:: What needs to be done ::
From the entries below, copy out every line with "passing" in it.

:: Extracted information ::

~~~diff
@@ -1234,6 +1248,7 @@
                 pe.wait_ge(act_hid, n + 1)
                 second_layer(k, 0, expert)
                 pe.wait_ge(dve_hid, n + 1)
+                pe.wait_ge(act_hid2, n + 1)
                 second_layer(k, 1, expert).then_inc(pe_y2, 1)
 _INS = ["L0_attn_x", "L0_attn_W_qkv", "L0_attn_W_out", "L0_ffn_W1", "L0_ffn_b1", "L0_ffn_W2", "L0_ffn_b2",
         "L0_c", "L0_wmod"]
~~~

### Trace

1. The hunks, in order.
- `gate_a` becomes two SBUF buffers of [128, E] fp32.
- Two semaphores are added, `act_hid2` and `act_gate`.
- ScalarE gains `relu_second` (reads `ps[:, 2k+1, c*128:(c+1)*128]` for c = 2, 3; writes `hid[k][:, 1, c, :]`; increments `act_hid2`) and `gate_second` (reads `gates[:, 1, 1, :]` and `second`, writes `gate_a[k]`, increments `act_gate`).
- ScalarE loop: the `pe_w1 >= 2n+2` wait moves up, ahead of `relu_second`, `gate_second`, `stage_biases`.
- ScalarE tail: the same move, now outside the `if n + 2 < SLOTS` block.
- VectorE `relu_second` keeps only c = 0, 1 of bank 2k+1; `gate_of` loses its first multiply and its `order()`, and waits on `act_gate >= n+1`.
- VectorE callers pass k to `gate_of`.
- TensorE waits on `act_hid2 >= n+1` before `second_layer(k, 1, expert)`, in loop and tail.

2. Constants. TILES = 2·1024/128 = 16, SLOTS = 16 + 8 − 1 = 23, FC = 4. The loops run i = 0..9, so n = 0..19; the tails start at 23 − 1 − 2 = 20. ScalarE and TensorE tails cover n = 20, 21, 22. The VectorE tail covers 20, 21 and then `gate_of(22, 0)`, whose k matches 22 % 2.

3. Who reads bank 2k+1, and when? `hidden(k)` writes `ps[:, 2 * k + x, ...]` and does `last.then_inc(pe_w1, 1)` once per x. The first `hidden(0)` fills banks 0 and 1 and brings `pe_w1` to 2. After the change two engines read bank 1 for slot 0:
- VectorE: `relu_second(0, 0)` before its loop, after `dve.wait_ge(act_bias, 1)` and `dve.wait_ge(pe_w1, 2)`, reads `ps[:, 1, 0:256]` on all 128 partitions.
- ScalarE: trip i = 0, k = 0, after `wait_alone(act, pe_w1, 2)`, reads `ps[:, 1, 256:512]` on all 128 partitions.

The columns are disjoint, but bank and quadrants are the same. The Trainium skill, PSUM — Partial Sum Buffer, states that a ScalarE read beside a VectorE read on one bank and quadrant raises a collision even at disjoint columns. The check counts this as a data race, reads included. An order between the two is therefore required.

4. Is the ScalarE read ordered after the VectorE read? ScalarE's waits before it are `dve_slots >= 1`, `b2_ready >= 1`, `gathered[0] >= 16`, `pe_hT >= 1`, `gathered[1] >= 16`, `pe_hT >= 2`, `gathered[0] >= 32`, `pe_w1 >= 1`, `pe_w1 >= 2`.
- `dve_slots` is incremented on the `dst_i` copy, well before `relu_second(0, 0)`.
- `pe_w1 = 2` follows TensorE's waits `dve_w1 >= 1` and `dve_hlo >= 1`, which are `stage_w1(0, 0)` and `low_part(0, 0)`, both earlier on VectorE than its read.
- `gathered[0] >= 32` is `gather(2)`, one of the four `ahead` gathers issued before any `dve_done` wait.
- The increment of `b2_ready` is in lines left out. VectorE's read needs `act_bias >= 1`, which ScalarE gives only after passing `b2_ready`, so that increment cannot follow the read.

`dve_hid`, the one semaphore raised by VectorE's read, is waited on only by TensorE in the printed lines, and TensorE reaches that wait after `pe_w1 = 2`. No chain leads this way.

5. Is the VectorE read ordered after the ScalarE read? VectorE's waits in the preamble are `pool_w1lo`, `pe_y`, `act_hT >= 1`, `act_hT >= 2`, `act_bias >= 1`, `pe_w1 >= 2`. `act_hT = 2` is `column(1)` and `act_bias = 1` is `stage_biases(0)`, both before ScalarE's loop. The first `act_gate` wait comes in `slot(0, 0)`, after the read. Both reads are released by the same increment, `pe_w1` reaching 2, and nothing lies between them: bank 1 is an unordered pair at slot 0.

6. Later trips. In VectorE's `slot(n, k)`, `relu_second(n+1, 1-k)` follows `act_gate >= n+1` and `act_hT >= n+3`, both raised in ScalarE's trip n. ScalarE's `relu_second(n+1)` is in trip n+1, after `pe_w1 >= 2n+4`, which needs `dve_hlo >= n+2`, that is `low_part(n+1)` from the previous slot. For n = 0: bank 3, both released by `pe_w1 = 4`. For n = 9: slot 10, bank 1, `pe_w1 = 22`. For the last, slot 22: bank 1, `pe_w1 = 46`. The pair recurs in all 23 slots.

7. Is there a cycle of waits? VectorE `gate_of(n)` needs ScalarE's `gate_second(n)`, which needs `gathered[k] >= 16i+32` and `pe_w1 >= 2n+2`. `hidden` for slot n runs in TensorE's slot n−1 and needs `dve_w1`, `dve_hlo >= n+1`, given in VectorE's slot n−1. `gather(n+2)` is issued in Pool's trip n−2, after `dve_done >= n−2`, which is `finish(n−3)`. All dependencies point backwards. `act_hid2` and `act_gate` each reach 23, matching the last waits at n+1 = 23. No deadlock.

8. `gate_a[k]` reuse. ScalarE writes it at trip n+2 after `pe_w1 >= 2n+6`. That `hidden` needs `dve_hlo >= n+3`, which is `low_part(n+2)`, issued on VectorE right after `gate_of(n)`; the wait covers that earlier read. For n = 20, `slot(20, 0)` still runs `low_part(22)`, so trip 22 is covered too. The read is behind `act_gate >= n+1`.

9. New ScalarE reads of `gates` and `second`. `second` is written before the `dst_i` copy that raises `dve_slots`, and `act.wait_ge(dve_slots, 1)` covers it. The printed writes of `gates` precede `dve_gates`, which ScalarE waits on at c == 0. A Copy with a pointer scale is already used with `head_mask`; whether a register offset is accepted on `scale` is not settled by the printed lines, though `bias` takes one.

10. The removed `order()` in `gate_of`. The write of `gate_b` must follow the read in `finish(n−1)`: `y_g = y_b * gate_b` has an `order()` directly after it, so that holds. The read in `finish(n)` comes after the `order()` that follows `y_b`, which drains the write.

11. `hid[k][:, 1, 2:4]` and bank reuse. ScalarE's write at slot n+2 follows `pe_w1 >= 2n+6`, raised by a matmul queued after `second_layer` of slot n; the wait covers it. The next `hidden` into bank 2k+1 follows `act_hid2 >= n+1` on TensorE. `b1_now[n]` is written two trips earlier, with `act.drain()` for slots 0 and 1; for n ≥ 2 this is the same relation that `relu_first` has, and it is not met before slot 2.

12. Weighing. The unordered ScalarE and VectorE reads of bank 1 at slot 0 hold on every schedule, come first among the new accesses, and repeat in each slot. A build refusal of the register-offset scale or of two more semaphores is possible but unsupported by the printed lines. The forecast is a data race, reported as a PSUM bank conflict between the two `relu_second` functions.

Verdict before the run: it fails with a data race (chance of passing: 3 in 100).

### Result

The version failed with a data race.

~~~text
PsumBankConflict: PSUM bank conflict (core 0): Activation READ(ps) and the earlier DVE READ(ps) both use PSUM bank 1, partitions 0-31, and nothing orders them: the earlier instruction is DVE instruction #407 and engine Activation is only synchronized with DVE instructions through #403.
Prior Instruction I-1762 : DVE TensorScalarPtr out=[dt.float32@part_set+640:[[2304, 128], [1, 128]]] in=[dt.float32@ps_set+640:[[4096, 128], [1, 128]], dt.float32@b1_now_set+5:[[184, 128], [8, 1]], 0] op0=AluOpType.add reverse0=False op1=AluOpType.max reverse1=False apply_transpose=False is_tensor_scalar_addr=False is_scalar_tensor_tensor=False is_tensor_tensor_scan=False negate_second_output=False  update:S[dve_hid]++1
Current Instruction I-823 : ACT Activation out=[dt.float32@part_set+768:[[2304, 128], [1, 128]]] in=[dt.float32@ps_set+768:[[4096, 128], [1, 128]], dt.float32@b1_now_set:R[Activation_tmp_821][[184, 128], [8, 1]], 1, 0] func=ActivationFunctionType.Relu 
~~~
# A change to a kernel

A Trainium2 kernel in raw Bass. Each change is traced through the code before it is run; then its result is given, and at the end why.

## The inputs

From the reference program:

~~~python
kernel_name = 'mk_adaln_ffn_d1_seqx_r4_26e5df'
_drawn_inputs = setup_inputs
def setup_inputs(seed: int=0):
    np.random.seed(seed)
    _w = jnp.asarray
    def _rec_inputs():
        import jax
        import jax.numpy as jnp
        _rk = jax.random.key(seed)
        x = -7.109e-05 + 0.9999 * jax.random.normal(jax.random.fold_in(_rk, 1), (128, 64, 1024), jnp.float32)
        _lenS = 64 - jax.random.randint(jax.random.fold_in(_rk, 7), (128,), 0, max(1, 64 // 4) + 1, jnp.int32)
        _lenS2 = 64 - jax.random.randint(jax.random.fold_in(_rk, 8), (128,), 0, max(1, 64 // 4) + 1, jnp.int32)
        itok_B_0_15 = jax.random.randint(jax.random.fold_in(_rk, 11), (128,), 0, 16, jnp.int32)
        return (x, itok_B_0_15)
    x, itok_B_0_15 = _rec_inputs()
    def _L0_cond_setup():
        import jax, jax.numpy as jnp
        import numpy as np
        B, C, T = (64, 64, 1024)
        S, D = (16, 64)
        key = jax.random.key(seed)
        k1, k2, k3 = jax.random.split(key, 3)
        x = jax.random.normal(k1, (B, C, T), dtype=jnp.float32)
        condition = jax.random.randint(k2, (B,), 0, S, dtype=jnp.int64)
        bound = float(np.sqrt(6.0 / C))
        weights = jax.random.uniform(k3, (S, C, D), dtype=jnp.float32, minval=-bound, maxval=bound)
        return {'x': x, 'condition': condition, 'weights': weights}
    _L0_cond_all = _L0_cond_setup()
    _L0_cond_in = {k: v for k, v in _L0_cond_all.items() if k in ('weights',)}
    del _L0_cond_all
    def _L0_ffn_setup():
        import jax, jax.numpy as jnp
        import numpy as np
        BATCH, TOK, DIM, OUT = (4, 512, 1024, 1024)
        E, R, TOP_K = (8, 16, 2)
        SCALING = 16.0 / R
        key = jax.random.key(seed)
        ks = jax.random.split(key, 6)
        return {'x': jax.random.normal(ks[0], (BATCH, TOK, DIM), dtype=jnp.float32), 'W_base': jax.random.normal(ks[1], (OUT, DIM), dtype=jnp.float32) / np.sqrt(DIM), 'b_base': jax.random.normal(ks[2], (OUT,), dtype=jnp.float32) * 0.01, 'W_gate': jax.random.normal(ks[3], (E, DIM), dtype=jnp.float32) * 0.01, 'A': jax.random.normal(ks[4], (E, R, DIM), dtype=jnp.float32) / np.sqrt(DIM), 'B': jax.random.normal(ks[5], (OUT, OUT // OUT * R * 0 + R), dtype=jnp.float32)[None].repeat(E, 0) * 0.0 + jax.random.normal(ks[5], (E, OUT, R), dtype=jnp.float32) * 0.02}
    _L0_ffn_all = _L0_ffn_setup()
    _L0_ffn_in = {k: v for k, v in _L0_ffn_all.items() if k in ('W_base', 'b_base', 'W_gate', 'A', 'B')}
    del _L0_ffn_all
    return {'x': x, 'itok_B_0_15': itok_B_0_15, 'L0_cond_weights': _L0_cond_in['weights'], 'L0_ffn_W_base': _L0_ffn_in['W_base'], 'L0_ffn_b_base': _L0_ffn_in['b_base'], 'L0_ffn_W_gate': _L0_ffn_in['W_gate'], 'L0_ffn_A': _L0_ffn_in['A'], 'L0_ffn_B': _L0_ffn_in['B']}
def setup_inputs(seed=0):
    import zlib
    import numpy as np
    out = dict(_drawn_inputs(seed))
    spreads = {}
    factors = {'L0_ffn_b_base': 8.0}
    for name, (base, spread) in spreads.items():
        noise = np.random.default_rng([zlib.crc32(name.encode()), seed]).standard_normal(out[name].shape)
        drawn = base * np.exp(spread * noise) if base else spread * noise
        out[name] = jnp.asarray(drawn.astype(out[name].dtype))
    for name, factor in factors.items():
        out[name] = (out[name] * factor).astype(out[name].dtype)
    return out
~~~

:: Exercise answer ::
- The increment of `b2_ready` is in lines left out. VectorE's read needs `act_bias >= 1`, which ScalarE gives only after passing `b2_ready`, so that increment cannot follow the read.
Verdict before the run: it fails with a data race (chance of passing: 3 in 100).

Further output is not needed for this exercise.